29. Having come to the conclusion that Section 14(1) of the Hindu Succession Act is inapplicable to the facts of the case, I am left with no other option than to apply Section 14(2) of the Act. If I apply Section 14(2) of the Act, then automatically the plaintiffs will be entitled to a share. As seen from above, both Section 97 and Section 105 of the Indian Succession Act being applicable, the ground on which the plaintiffs were non-suited by the lower appellate court would have to be set aside. 30. Before, I part with the case, since I upheld the right of the plaintiffs, it is still my duty to deal with the right of S.N.Kandasamy. S.N.Kandasamy has purchased the right of D6 to D9 who are the life estate holders. Therefore, as long as D6 to D9 are alive, the purchase made by Kandasamy is valid. In other words, the sale made under Ex.A3 is coterminus with the lifetime of D6 to D9. The right of the residence of the four daughters and the purchaser cannot be interfered with as long as they are alive. 31. In fine, second appeal is allowed. The suit O.S.No.663 of 2004 shall stand decreed as prayed for and the judgment and decree of the lower appellate court in A.S.No.149 of 2007 dated 26.04.2013 is set aside.

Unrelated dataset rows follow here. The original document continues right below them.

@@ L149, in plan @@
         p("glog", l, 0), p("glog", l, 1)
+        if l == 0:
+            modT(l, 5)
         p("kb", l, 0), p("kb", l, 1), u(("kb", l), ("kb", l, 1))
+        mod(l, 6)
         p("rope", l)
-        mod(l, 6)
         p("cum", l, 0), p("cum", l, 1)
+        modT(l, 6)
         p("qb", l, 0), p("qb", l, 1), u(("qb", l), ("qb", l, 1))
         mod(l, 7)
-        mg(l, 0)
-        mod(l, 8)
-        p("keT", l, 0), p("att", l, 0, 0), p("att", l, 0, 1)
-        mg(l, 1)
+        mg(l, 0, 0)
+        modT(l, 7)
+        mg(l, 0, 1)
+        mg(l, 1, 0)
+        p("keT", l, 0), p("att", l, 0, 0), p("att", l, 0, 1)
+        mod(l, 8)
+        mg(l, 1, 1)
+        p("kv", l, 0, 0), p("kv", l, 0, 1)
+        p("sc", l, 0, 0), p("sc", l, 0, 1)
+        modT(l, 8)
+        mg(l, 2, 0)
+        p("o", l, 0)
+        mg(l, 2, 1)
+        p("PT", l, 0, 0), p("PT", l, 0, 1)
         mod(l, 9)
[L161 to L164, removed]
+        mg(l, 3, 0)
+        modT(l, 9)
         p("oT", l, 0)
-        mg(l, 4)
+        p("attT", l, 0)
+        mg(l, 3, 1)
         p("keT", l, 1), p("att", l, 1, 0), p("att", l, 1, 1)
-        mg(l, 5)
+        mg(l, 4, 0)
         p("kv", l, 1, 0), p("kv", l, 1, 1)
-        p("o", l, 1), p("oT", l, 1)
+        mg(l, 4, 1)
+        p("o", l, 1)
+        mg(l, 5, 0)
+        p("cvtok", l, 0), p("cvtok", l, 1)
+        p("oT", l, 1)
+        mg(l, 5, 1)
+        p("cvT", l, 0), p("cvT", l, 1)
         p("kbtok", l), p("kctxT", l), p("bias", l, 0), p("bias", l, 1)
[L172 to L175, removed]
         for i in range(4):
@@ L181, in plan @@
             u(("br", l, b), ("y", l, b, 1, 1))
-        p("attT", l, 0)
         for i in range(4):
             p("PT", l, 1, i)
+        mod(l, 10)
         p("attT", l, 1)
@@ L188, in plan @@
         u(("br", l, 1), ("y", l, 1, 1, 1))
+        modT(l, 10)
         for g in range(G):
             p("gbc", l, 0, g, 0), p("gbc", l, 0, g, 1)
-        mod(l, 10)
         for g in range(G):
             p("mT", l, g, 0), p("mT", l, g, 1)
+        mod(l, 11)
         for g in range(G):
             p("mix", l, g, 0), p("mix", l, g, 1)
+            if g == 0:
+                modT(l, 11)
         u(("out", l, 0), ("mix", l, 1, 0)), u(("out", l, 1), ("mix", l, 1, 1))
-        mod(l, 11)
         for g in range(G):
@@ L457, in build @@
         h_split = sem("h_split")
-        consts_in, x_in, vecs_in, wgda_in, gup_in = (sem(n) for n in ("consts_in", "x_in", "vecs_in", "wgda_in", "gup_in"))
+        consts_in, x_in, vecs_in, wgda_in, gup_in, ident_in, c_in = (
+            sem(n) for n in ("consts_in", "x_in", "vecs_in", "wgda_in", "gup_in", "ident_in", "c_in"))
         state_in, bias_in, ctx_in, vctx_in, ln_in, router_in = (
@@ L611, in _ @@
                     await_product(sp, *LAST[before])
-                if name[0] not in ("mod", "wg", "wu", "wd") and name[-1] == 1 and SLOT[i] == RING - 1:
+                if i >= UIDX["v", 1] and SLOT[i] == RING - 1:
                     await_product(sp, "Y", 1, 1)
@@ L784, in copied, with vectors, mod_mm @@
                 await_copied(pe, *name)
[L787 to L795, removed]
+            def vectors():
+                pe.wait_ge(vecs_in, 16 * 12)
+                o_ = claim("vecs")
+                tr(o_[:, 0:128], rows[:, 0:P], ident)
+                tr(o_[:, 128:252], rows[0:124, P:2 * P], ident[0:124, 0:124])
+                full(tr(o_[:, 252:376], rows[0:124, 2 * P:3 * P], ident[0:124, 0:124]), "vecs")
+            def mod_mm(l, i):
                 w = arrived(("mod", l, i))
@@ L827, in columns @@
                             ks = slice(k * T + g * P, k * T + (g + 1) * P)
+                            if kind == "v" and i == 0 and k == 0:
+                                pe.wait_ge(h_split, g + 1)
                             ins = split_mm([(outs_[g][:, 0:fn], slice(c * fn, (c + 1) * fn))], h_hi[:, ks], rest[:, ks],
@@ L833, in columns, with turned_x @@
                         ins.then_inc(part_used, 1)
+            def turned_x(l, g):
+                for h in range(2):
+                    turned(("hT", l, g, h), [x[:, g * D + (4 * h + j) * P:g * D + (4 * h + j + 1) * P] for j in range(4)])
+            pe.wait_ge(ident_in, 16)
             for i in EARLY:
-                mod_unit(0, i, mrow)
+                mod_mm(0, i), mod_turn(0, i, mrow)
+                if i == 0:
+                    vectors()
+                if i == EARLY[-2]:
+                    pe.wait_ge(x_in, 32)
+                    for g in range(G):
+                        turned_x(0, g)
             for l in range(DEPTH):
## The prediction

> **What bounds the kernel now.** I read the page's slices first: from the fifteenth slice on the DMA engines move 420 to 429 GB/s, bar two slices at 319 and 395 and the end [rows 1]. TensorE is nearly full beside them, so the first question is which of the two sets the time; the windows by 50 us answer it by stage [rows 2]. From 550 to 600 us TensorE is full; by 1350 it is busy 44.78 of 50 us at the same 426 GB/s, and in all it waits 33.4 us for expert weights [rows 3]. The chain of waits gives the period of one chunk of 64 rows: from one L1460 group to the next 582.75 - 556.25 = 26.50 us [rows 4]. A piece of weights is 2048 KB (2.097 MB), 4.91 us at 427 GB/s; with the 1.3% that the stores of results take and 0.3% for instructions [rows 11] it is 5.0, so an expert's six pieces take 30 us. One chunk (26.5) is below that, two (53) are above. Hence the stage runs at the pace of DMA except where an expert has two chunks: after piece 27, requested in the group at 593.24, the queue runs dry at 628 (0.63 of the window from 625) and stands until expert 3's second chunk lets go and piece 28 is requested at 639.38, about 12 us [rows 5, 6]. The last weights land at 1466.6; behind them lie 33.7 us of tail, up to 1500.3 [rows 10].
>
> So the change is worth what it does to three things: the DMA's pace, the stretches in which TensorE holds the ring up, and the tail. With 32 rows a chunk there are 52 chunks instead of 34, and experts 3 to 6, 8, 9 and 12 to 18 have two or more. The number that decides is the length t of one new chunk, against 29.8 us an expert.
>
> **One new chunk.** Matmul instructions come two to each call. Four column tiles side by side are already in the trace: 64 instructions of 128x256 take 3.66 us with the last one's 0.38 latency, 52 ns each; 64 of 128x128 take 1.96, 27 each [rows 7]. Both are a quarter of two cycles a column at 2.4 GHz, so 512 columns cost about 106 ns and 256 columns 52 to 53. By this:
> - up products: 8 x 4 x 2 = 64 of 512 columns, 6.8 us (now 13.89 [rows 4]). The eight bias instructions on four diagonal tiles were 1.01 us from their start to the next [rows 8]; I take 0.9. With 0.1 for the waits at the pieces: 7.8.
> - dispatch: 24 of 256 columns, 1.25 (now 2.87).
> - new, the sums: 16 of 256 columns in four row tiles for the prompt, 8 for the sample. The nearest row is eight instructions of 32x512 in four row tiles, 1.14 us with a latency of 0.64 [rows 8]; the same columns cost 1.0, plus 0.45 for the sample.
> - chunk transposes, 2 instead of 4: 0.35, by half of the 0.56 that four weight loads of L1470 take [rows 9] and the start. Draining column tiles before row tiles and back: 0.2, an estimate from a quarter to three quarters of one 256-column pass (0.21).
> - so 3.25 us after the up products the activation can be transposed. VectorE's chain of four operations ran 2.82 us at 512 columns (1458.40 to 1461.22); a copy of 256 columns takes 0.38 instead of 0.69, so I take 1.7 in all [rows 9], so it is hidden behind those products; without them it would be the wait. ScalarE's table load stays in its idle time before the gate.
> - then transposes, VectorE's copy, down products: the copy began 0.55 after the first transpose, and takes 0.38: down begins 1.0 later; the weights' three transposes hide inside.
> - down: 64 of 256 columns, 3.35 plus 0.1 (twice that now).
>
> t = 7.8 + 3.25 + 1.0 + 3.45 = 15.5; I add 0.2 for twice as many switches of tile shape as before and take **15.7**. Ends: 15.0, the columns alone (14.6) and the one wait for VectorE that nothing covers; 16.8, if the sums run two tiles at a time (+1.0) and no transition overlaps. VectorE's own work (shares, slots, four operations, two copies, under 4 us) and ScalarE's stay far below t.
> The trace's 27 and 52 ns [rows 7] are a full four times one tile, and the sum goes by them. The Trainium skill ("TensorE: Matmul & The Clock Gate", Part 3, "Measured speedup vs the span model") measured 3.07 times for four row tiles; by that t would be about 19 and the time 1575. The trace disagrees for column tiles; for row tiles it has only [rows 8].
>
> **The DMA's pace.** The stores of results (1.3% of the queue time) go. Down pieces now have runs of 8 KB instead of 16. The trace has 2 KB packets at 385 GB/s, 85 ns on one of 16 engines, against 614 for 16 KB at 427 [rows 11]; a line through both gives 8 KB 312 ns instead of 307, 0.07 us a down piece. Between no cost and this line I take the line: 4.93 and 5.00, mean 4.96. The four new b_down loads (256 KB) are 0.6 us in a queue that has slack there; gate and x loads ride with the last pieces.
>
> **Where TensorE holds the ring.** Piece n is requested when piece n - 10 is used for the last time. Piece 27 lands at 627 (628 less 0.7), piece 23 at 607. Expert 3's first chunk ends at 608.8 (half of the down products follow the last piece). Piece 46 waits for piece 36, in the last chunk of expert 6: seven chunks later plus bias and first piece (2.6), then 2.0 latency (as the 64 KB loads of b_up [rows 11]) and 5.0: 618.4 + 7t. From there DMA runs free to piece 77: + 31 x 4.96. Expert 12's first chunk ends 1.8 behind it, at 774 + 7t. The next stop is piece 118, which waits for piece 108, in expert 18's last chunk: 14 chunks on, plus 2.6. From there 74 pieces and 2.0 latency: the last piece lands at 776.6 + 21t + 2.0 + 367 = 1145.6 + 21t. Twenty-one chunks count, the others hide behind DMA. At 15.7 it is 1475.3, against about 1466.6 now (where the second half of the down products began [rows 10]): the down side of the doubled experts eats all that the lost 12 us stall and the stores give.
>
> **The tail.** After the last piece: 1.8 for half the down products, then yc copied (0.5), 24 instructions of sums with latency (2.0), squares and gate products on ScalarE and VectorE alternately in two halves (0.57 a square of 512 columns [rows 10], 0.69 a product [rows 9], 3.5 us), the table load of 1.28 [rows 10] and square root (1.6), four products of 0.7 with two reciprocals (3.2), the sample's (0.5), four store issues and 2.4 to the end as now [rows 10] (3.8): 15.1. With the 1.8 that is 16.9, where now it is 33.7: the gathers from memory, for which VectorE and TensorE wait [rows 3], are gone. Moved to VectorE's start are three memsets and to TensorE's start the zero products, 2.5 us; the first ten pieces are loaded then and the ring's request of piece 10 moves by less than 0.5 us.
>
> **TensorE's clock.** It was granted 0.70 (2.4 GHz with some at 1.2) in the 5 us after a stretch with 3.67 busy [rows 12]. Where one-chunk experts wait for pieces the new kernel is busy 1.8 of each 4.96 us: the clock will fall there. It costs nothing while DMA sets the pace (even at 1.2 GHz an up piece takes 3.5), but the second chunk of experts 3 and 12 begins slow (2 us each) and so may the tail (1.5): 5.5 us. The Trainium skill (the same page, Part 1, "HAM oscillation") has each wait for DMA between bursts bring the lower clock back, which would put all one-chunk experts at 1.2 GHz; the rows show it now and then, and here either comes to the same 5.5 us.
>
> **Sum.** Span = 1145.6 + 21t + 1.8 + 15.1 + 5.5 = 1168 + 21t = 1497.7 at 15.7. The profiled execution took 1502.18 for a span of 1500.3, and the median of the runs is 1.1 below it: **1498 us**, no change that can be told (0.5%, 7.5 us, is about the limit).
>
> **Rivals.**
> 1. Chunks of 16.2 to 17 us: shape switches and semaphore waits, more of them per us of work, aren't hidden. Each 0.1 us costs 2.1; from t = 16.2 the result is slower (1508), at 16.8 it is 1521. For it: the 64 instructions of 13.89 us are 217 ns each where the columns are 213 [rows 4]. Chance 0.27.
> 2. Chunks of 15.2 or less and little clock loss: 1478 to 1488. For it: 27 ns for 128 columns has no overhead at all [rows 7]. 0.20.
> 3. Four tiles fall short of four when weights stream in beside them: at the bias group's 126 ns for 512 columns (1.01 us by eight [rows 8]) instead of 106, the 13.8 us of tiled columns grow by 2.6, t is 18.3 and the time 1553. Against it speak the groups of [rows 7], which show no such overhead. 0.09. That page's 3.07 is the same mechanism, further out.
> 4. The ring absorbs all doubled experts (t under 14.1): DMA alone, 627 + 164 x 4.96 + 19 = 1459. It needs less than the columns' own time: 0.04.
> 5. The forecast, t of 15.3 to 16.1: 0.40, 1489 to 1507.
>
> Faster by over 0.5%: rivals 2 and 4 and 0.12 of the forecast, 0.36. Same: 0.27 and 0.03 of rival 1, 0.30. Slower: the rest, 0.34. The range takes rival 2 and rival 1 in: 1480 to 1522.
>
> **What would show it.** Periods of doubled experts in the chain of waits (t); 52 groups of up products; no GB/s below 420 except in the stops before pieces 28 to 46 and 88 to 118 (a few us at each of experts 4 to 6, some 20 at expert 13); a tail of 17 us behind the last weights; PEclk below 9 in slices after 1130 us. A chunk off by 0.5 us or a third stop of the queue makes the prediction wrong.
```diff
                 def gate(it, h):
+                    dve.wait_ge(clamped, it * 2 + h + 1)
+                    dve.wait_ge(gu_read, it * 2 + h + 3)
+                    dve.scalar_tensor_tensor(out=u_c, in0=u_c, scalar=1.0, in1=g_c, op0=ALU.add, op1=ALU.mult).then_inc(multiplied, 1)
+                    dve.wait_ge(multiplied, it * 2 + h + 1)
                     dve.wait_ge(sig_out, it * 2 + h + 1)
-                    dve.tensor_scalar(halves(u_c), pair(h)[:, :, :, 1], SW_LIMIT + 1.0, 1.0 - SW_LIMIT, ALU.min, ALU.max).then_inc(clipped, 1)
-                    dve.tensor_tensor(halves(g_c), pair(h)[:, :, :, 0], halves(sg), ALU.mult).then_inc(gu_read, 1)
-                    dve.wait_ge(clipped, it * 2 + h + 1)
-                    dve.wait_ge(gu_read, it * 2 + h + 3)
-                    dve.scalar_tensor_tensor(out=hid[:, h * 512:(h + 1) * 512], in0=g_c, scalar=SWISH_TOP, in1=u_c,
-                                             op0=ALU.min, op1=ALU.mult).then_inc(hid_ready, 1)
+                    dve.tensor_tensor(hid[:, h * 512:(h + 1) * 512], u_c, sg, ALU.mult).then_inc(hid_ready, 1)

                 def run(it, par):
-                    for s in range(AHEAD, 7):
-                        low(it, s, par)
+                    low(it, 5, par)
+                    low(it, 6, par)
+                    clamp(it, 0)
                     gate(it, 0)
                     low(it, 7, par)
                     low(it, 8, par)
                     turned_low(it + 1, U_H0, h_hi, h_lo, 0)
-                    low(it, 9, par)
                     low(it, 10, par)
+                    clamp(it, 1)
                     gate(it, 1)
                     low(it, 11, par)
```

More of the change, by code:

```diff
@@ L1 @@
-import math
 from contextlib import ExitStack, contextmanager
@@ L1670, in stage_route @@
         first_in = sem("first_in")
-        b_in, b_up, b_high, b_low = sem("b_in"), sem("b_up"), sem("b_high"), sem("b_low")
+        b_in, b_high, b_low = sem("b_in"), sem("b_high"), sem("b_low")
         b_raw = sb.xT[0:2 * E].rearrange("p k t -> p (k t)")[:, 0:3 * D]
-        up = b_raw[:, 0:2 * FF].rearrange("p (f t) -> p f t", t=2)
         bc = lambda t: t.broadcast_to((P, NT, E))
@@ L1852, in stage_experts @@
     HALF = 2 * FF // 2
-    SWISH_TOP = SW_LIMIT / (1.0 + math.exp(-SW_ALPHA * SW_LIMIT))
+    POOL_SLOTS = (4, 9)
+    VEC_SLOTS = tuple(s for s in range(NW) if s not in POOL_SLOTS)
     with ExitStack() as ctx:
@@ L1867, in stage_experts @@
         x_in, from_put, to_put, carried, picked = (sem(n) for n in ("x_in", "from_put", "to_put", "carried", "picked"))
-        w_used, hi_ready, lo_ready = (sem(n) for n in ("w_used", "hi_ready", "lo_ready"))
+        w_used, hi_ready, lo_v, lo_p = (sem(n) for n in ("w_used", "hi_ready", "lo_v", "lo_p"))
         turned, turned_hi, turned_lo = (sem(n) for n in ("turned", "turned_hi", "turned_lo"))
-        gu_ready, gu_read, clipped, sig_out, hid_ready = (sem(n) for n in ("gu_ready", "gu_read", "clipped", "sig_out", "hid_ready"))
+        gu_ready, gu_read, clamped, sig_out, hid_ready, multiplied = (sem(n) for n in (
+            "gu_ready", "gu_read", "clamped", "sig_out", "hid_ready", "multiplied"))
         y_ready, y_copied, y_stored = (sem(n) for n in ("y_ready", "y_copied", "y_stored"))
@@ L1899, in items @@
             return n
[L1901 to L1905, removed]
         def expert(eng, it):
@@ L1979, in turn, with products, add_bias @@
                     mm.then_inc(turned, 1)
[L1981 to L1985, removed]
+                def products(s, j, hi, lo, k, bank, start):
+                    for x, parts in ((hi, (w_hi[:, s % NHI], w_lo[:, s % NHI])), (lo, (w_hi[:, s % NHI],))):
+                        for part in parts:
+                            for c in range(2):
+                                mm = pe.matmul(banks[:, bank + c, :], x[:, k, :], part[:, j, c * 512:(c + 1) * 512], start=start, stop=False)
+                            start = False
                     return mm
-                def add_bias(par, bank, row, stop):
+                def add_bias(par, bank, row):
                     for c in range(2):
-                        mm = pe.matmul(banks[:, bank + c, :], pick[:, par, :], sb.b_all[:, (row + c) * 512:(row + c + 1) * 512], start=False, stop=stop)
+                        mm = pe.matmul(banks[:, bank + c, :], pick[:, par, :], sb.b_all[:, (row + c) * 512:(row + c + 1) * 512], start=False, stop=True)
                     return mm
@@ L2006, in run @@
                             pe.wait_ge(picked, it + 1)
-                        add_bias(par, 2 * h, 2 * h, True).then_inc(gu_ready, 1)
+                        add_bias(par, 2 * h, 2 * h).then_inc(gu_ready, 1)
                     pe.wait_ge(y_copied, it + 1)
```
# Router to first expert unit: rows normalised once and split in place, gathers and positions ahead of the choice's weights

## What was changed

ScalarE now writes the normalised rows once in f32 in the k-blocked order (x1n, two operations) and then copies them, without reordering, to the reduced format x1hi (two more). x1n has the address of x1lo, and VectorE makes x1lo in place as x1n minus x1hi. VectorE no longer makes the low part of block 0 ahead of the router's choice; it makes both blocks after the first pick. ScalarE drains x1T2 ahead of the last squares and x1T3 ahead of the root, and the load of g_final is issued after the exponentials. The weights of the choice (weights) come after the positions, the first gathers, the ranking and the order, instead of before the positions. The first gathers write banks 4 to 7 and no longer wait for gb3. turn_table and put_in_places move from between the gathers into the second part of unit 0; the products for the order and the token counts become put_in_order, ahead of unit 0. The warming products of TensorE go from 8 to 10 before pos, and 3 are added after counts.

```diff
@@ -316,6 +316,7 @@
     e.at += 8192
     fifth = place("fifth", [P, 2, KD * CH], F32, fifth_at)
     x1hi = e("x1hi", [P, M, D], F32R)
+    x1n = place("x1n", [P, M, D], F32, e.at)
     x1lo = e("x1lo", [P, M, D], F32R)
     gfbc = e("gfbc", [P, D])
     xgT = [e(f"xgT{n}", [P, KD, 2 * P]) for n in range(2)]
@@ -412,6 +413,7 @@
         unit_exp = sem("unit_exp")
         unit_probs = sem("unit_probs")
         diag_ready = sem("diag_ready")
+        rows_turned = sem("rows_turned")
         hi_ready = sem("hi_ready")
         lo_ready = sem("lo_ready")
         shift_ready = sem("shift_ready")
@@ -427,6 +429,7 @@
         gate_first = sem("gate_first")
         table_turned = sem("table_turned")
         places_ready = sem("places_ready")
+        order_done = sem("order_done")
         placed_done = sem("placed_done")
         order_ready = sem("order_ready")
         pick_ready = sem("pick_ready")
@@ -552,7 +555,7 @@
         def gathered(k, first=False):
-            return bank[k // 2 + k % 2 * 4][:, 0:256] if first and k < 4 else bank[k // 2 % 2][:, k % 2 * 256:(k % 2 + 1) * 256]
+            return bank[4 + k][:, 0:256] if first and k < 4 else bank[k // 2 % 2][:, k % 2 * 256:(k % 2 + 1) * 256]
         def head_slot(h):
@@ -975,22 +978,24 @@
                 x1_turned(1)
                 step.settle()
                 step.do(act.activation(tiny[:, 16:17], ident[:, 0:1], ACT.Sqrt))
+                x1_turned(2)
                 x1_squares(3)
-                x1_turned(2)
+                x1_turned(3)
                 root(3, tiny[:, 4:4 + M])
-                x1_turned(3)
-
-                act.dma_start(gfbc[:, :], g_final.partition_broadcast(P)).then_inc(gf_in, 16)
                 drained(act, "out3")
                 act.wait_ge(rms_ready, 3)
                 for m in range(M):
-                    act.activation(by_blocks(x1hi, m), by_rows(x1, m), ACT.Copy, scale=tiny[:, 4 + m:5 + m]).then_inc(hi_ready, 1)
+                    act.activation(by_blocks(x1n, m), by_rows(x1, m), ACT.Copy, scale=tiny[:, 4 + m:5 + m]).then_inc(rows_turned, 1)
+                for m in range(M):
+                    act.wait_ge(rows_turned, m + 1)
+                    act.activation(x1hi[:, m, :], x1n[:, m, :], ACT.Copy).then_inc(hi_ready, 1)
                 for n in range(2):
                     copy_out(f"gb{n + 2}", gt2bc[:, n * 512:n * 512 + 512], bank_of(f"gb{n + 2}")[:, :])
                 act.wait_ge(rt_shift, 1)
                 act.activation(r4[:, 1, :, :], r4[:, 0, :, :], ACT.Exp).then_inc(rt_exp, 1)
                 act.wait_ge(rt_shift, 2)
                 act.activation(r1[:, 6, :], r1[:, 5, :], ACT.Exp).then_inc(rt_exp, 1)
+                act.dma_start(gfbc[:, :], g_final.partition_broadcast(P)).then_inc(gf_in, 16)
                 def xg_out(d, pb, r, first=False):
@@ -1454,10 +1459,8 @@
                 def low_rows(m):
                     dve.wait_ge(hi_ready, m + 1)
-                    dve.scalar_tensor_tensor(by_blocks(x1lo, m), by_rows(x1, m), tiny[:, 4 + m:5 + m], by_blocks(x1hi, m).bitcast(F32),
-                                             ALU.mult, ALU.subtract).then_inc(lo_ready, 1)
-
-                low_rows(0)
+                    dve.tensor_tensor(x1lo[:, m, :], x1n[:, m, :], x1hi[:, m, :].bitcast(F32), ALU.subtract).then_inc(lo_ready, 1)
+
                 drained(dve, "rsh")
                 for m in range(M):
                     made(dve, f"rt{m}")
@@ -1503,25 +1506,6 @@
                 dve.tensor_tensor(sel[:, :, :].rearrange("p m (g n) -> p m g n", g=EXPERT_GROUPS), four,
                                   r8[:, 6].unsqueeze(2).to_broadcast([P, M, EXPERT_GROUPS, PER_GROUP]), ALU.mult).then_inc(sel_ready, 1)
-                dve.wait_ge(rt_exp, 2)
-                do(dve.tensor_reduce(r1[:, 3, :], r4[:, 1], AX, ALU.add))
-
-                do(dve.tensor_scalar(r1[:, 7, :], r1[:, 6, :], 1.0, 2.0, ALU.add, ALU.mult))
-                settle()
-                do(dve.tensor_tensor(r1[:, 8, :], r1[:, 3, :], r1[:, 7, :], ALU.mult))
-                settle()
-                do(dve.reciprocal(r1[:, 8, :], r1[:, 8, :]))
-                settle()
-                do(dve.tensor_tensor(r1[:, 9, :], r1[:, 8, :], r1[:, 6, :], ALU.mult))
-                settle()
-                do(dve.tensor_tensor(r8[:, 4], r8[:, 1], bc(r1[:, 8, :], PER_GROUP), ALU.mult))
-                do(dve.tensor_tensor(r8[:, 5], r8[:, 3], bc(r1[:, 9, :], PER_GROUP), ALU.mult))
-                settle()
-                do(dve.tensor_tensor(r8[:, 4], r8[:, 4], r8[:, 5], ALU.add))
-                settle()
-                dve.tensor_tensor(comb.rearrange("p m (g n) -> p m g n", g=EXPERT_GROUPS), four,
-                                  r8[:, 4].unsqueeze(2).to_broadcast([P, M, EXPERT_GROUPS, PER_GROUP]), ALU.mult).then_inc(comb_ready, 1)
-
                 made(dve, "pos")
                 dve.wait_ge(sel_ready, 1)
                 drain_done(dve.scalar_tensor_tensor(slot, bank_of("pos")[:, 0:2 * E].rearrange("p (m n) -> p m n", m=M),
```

Cost throughout. 32. The learned Trial Judge is directed to follow the verdict of the Supreme Court in Shub Karan Bubna v. Sita Saran Bubna, (2009) 9 SCC 689 . It need not wait for an application for final decree from any of the parties. It shall fix a date and issue notice to all the parties in the suit calling upon them to appear before the court for the purpose of appointing an advocate commissioner to suggest the mode of revision, of course, subject to the right of residence of D6 to D9 and through them to D10.